Your Ad Here


Messiah stories -- Ender, Bean, and Harry Potter

a book review by Richard Seltzer, seltzer@samizdat.com, www.samizdat.com


It's been a long time since I enjoyed stories as wild and wonderful as these. Near the end, I was unable to stop, reading aloud to my son for three or four hours in a row, having to find out how it all ended. One after the other, I had this experience with the three Harry Potter books (Harry Potter and the Sorcerer's Stone, Harry Potter and the Chamber of Secrets , and Harry Potter and the Prisoner of Azkaban by J. K. Rowling) and the two Ender books where Ender is young (Ender's Game and Card Ender's Shadow by Orson Scott Card). What can I read to him next that could approach this level of intensity and excitement and sheer reading pleasure?

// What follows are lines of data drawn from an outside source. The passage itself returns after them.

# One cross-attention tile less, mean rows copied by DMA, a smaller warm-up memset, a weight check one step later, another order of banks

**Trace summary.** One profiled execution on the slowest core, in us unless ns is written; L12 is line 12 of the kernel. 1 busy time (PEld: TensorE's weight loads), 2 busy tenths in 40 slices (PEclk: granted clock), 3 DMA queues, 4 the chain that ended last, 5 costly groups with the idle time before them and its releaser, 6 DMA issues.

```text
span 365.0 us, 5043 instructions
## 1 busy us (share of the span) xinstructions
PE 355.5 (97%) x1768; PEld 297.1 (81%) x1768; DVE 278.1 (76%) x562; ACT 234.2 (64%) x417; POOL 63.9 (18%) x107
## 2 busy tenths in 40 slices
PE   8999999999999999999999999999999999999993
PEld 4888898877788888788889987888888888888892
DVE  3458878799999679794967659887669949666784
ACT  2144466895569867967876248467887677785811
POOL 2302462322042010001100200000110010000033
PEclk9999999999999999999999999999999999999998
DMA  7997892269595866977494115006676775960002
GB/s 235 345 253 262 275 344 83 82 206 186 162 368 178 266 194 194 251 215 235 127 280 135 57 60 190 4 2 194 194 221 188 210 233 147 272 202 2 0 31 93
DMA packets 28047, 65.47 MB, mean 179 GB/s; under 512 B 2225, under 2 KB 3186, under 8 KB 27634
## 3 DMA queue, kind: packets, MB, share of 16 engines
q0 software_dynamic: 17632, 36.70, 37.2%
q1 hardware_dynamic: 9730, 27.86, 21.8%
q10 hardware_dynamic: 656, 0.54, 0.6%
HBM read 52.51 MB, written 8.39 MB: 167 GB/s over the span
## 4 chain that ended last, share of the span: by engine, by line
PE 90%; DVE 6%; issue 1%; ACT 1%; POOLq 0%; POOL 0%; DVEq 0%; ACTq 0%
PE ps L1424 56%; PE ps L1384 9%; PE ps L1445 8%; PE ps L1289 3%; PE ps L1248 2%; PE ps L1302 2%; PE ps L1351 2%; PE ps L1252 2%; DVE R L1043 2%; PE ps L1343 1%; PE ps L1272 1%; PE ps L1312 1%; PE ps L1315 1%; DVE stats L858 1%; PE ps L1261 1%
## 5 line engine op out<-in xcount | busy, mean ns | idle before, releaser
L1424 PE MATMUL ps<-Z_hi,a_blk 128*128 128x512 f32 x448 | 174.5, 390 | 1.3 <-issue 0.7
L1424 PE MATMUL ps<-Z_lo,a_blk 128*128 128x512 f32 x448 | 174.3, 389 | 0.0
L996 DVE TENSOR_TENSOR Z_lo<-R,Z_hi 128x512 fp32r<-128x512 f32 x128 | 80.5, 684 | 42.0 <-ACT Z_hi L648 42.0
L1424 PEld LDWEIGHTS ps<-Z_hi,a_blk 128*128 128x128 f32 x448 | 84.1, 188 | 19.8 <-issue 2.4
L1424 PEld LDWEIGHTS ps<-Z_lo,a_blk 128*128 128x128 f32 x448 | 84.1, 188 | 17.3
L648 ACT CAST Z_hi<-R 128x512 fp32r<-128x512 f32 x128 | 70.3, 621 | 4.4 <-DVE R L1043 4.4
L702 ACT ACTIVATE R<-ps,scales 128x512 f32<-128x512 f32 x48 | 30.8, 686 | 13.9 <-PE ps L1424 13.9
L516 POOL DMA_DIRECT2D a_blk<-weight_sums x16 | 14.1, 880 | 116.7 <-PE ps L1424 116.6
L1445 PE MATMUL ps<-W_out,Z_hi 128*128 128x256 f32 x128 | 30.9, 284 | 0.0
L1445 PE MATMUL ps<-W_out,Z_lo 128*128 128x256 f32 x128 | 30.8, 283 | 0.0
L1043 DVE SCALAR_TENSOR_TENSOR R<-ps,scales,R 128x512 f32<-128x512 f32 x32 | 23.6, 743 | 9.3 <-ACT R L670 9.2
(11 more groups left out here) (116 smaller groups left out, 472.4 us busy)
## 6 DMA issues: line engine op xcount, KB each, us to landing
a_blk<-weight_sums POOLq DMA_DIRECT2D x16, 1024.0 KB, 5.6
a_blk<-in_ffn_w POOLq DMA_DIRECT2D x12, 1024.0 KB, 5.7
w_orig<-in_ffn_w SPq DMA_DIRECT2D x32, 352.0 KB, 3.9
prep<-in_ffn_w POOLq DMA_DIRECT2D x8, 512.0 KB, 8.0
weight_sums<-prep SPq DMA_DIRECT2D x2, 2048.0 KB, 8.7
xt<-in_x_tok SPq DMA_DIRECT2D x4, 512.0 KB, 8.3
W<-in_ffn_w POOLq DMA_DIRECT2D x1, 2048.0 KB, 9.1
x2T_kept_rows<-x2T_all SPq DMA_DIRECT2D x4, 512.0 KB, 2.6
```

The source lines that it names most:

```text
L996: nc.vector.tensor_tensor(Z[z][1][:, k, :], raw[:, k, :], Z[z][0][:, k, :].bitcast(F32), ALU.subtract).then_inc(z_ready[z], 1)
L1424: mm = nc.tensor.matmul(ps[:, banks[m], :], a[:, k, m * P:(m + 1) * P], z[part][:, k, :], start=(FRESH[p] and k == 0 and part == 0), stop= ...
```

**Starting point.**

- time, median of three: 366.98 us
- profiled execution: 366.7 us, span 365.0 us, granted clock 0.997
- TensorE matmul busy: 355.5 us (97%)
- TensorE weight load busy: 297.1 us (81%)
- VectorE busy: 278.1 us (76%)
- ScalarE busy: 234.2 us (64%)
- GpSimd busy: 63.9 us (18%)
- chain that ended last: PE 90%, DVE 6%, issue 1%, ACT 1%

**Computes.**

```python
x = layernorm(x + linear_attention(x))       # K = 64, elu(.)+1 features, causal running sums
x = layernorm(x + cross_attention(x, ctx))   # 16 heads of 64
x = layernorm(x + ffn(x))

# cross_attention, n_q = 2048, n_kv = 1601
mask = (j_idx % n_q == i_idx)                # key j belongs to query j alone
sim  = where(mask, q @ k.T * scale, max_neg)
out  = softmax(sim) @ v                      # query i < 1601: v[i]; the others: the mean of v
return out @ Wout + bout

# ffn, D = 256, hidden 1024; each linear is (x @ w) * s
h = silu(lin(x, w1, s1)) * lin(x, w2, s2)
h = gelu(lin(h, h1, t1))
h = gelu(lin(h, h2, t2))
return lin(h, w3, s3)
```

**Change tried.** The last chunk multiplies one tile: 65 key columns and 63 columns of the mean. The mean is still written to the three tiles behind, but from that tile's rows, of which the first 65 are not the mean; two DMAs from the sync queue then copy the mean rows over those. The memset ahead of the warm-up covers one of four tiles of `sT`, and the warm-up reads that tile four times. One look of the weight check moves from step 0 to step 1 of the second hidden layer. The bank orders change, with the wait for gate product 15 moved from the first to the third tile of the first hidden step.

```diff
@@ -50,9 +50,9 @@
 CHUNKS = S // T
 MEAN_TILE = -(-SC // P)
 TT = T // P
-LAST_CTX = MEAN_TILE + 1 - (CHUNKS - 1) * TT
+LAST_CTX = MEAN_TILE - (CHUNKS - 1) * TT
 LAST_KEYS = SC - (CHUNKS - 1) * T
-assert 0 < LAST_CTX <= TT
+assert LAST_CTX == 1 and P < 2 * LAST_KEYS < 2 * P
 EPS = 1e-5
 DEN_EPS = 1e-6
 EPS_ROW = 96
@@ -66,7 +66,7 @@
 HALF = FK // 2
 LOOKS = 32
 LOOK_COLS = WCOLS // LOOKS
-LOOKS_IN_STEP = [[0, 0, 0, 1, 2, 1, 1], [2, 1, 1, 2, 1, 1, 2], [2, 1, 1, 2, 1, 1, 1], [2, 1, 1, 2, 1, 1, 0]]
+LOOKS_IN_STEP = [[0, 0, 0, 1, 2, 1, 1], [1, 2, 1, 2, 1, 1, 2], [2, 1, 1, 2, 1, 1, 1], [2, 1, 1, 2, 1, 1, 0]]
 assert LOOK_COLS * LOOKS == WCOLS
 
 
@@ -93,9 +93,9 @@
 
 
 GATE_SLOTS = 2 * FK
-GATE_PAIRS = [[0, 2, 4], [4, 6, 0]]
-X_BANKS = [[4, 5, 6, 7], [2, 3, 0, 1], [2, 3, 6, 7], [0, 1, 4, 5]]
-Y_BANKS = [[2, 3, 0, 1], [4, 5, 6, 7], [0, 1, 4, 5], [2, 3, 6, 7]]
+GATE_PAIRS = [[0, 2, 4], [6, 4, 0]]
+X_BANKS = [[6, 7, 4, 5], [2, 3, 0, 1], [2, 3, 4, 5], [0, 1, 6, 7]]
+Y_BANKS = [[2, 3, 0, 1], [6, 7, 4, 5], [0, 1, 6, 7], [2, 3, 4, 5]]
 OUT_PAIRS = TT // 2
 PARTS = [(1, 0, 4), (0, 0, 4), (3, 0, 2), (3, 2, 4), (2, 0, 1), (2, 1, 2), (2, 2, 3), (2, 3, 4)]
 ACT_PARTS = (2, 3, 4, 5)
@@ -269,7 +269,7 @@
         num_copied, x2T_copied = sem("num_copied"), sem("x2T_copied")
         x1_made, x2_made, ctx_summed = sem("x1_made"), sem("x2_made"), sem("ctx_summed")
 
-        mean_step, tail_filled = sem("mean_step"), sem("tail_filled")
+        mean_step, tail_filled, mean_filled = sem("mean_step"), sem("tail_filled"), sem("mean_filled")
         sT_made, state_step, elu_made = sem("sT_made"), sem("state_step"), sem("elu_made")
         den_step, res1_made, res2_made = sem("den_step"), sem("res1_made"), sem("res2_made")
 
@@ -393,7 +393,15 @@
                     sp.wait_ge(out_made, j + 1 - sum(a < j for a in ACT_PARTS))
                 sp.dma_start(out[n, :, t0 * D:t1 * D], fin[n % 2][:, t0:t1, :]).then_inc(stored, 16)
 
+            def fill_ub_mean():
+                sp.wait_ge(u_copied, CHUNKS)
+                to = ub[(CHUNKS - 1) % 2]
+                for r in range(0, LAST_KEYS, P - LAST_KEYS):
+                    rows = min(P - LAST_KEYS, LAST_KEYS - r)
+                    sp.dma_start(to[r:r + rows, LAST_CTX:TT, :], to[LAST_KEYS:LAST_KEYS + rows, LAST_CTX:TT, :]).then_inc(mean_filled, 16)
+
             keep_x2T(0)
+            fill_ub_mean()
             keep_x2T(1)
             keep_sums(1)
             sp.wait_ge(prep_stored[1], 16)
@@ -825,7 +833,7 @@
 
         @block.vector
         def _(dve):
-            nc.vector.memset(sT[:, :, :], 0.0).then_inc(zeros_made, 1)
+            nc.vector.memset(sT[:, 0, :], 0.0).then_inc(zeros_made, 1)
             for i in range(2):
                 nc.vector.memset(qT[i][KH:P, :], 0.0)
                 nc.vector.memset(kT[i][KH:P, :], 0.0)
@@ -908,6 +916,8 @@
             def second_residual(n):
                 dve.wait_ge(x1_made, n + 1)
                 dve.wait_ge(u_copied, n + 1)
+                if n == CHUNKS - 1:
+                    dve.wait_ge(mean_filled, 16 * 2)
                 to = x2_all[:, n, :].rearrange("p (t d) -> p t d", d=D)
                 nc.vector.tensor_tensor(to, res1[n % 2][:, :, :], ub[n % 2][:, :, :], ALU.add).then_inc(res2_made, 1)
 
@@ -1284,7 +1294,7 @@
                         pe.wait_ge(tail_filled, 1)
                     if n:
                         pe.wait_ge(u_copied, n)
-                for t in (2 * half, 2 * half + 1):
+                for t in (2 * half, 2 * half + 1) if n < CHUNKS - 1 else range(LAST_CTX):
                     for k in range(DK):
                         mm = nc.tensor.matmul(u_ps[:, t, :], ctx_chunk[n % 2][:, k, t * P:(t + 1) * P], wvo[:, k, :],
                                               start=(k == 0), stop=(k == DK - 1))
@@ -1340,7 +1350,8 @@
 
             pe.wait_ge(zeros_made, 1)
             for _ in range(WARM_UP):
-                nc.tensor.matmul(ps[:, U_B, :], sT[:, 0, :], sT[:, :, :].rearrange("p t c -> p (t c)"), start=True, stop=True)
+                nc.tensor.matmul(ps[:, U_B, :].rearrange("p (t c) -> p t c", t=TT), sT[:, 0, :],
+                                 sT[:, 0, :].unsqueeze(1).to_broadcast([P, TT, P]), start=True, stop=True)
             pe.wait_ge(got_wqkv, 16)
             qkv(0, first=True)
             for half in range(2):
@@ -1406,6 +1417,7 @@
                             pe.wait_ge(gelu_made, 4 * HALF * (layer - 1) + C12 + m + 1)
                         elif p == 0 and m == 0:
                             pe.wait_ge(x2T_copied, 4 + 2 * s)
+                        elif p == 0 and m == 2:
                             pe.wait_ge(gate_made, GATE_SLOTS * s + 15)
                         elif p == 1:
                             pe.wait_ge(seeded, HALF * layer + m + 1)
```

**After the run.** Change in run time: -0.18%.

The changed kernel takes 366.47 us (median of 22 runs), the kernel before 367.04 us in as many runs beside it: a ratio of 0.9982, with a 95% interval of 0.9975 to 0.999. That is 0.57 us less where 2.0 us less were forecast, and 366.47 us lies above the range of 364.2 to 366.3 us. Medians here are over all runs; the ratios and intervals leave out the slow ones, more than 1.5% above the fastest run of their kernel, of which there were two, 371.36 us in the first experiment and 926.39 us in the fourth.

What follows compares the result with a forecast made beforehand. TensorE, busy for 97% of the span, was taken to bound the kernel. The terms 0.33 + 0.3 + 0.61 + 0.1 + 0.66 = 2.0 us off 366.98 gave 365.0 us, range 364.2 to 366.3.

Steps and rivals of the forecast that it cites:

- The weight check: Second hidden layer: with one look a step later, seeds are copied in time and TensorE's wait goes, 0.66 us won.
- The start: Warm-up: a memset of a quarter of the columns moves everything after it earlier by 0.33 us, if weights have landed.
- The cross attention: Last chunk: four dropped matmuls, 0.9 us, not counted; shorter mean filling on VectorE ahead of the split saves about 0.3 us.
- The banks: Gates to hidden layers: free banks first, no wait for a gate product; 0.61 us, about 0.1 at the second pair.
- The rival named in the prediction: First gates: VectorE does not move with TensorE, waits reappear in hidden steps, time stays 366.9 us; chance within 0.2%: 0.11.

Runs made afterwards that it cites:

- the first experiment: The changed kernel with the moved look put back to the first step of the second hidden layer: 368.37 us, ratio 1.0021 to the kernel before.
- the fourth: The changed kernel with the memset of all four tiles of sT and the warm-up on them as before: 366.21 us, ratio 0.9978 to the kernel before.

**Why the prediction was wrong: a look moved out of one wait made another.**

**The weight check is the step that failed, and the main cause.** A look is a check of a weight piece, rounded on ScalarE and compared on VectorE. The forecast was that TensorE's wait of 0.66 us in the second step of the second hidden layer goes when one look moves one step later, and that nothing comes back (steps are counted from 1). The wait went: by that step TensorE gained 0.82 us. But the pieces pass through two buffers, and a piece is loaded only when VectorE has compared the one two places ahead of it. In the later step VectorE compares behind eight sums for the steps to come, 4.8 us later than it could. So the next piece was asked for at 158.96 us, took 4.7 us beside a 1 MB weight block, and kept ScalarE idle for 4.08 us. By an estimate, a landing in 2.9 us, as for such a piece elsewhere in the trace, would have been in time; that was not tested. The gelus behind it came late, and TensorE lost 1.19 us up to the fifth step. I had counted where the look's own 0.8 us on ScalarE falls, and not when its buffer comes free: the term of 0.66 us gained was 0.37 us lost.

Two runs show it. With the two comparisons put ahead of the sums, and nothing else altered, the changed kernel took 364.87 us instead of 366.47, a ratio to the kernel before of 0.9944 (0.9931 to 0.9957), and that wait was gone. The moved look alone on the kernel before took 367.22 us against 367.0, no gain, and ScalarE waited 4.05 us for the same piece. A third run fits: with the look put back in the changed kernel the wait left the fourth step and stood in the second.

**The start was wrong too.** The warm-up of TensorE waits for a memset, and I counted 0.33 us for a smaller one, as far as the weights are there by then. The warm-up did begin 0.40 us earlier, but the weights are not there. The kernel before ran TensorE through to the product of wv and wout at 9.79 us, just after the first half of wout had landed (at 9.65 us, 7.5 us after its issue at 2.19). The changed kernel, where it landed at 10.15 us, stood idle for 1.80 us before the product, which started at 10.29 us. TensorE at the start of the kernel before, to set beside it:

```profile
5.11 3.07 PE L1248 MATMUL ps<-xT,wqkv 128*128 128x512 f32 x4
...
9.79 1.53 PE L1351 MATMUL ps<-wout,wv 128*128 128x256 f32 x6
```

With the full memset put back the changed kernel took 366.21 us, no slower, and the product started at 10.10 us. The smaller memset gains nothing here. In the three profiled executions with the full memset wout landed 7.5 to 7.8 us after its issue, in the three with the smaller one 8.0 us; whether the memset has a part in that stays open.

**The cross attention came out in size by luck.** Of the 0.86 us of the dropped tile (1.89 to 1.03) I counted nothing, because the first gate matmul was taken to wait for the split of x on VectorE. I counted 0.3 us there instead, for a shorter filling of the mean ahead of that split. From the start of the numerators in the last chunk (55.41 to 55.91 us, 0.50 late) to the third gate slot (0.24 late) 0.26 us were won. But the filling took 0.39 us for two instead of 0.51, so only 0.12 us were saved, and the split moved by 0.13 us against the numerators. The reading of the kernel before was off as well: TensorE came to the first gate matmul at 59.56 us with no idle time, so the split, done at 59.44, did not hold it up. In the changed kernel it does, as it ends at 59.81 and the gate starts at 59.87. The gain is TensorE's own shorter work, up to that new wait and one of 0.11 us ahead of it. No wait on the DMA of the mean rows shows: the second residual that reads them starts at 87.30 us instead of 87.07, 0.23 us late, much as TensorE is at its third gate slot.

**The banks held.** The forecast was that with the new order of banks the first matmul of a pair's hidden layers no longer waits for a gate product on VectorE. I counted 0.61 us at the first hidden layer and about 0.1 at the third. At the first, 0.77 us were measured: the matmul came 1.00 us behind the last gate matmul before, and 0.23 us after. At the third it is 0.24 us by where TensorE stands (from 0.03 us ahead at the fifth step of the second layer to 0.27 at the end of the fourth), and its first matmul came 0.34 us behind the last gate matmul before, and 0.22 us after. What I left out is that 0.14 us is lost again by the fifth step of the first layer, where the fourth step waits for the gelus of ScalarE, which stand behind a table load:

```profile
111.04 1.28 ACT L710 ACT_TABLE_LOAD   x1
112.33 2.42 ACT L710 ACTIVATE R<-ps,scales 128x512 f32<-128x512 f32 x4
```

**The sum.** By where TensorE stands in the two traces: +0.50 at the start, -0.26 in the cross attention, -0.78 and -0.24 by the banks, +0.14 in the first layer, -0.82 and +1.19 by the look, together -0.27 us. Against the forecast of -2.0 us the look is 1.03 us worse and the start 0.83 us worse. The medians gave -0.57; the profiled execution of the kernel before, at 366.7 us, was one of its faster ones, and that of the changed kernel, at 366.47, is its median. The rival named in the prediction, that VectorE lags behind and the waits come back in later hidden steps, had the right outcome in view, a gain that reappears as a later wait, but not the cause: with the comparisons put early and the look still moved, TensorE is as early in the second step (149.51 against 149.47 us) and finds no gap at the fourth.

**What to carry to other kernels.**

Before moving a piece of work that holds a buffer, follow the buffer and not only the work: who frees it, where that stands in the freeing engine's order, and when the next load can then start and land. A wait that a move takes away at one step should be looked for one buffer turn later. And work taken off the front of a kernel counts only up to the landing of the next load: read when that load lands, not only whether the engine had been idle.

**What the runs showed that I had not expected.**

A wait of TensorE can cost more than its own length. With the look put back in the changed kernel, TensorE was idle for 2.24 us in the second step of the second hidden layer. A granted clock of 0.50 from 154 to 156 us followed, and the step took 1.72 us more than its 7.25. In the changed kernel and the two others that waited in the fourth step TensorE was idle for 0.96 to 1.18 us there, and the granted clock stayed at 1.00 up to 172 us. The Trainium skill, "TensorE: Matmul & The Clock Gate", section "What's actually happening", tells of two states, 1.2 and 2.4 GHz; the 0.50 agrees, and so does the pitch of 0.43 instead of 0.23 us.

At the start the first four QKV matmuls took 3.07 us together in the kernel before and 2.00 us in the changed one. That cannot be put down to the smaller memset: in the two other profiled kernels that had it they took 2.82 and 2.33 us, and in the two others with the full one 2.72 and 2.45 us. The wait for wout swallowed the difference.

Strangely, the two series of books have much in common. Yes, the one is set in a fantasy world of wizards and dragons hidden behind the scenes in modern England, and the other takes place far in the future when Earth is threatened by intelligent bug-like creatures from a distant star system. But in both cases, very young boys must match wits, will, and courage with an inscrutable evil force that threatens all of mankind.

The narrative in each case has three threads -- the competition among teams of kids in an elaborate and difficult game, the kids' ongoing espionage and trying to get away with things vs. the teachers, and looming in the background, becoming more important over time, the ultimate conflict to save the world from an incredibly powerful evil force.

Most of the action takes place in a school intended to train children for challenges very different from what they've encountered before in the ordinary world. Harry and his friends must learn magical skills; Ender and Bean must learn to cope with zero-gravity outer space. Harry learning how to maneuver a flying broom bears similarities to Ender and Bean becoming accustomed to the zero gravity of the Battle Room -- learning to reorient their thinking as well as get used to the new sensations. In both cases, classroom study is also an important factor needed for success and the heroes are excellent students, with intellectual curiosity that extends far beyond the assigned work. In both cases, the central character is marked from birth as having extraordinary abilities that single him out as the possible savior of the world -- partly a matter of heredity and partly circumstance. They must also train for that role and prove themselves worthy, time and again, through intermediate struggles.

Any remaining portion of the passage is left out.